A second promising basis for identifying the existence of a human right is cross-cultural research that discovers fundamental values shared by all cultures, or ‘cross-cultural universals.’ In such diverse traditions as East Asian Confucianism, and Middle Eastern Islamic law, freedom from corruption is deemed among the first principles of government.

Third, despite controversy, the international rights regime has formed a human right to enjoy possession of one’s property. Starting with the UDHR in 1948, a right to property has since been adopted in one form or another in the human rights agreements of the regions of Europe, Africa and the Americas.   In 1952, for example, after much debate, the Council of Europe amended the European Convention on Human Rights (ECHR) to provide for the ‘peaceful enjoyment of one’s possessions’ under Protocol 1, Article 1. The European Court of Human Rights has since adjudicated several individual claims against public officials for corruptly taking or expropriating private property under Protocol 1, Article 1.

A ‘rights paradigm’ would increase political will to take the difficult steps required by both government and citizens to counter official corruption in important ways. First, deeming corruption a rights violation gives international and domestic laws greater normative weight, heightening their importance in public policy. Rights violations have long been understood as more egregious, and a higher enforcement priority, than torts or even crimes.

Second, acknowledging a universal human right to be free from corruption effectively counters the most oft-heard objection to international anti-corruption initiatives: that corruption is cultural.

Third, it could provide a basis for citizens to bring corruption cases not only in their own countries but in international tribunals that could be established in the future to adjudicate these issues, such as special tribunals that are being set up in various countries to hear and adjudicate cases of corruption.  

In summary, it is time to re-evaluate the argument that it is more constructive to promote anti-corruption as a means to protect other human rights than to create a stand-alone right. The UDHR establishes a range of human rights, including civil and political rights as well as economic, social, and cultural rights. This inclusive approach was based on the principle of indivisibility — that by combining the different rights, they could be more successfully upheld. It has since become widely recognised that better enforcement of one set of human rights is imperative to protect other rights and freedoms.

A freedom from corruption would have an essential role in upholding and enforcing other human rights. And here we are not talking solely about protections against torture, slavery, trafficking and other basic human rights. In societies where corruption is endemic, it can permeate every dimension of daily life—from obtaining a public education, to seeing a doctor, to obtaining a driver’s license, to starting a business, to paying taxes.
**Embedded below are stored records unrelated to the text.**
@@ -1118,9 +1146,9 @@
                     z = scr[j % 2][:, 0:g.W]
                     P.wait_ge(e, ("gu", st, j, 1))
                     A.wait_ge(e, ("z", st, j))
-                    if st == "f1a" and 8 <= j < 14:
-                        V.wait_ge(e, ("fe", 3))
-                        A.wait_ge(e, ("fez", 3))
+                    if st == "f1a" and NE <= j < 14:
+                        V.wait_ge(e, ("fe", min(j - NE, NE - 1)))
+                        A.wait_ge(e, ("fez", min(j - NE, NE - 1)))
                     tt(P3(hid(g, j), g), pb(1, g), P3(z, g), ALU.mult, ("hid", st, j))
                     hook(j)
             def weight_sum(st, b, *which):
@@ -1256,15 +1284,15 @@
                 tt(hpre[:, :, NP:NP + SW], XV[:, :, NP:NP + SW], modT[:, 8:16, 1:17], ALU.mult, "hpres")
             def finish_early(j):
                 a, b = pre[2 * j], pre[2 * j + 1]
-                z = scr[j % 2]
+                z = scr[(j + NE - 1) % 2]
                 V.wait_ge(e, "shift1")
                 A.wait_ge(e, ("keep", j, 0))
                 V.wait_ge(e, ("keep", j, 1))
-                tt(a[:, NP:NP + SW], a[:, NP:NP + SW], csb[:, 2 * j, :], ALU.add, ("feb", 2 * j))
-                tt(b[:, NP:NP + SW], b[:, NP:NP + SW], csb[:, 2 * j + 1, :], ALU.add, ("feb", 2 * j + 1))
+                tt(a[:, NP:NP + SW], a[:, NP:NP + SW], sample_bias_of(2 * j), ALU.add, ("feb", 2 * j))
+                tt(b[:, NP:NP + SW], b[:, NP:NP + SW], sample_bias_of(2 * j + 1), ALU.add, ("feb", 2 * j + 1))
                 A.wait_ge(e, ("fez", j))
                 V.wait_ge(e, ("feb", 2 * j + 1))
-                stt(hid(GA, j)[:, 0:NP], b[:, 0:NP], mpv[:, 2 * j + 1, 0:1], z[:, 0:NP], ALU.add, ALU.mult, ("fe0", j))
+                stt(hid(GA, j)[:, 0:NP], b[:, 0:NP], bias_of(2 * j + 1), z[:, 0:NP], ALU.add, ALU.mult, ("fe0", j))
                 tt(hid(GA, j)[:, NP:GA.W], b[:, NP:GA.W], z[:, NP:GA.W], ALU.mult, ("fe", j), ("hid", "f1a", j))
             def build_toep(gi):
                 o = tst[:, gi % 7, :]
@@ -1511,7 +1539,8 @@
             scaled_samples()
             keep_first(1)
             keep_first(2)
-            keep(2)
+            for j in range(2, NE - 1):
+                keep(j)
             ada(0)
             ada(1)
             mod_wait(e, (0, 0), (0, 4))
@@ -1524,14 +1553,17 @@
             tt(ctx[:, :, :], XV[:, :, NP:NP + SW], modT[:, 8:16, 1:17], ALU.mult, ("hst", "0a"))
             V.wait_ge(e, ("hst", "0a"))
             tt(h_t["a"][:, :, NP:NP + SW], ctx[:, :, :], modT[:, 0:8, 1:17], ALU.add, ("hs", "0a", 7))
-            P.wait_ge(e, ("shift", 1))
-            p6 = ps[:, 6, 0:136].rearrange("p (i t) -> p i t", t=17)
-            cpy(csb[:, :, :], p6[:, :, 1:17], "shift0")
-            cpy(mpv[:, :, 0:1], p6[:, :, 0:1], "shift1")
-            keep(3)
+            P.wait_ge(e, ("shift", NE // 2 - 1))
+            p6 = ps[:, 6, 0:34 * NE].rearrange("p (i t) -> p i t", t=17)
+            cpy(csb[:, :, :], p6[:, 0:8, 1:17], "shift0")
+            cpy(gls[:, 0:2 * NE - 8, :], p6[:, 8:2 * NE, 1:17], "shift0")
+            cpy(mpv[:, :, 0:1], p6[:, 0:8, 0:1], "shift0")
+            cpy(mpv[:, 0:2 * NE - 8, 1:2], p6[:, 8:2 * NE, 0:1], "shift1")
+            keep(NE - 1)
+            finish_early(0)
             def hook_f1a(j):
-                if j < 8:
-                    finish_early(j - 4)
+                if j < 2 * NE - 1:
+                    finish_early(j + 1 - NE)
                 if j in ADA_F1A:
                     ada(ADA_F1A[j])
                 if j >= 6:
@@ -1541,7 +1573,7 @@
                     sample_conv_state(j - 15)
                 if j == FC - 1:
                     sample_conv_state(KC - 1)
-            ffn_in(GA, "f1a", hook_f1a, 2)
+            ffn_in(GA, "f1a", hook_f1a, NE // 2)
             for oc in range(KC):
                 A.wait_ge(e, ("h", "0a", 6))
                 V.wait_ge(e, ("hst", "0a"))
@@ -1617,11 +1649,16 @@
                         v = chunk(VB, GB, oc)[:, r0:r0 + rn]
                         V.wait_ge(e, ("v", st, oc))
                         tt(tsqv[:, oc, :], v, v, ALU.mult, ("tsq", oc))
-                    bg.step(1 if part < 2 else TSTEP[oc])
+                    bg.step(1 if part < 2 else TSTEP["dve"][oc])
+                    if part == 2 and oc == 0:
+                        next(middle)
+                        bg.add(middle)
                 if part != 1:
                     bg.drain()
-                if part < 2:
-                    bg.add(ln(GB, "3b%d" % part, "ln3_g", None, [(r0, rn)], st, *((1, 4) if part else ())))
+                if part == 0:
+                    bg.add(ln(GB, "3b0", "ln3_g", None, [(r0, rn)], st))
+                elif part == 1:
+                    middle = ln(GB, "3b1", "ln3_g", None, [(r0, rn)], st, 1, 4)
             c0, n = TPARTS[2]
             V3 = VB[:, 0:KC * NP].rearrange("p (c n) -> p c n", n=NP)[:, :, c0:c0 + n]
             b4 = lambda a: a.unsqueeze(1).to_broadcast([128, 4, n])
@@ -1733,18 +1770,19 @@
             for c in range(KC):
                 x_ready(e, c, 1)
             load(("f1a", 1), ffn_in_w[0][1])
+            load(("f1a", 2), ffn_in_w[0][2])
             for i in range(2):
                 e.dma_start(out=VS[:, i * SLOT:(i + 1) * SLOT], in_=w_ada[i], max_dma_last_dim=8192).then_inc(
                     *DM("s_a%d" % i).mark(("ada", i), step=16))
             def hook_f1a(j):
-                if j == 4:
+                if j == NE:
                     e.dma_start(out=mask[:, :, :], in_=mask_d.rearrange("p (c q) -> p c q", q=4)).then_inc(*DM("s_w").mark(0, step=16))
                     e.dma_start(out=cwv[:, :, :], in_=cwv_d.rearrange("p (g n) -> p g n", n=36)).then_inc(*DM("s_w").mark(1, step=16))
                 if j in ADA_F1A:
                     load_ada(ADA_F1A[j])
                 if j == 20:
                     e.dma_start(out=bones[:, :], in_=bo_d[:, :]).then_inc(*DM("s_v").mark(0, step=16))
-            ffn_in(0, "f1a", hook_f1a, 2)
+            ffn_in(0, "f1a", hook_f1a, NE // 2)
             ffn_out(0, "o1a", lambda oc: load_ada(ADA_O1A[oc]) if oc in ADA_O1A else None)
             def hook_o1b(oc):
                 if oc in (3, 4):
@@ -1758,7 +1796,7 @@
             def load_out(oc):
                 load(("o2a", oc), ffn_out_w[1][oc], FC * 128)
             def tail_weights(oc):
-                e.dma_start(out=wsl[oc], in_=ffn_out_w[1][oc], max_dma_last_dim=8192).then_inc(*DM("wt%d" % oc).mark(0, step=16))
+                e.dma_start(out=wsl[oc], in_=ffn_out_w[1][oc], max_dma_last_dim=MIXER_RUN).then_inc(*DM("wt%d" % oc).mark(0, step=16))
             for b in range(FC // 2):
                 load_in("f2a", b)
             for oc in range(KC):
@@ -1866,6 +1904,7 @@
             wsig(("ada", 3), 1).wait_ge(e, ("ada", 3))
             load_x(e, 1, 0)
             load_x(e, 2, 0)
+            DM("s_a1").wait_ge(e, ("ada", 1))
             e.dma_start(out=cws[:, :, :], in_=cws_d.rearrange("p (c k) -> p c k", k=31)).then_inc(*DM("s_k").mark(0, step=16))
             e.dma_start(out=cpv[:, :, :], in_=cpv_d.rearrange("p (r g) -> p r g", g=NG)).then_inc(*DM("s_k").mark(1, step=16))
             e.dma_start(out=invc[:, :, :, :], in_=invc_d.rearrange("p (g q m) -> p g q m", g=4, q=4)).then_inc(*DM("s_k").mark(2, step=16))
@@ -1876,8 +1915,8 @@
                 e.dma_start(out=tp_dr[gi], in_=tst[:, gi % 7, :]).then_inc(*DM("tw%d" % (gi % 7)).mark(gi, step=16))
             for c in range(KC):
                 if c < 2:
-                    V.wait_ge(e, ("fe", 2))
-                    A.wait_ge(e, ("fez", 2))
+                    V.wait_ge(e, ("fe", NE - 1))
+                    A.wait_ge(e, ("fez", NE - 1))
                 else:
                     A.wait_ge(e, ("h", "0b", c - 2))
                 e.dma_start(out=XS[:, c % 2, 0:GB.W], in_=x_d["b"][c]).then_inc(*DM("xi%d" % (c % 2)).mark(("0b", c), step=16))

Unless, and until, freedom from official corruption is ensconced as a stand-alone human right, however, the state of governance envisioned in the UDHR, UNCAC and other human rights and anti-corruption conventions will remain elusive.


[1] to be published in summer 2017.

[2] This blog is based on the attached article, “Freedom from Official Corruption as a Human Right”, published by the Brookings Institution in January 2015, which I co-wrote with the U.S. legal scholar Andrew Spalding.

Feature photo: Ugandan anti-corruption sign, ‘Corruption greatly undermines government effectiveness,’ licensed under CC By 2.0.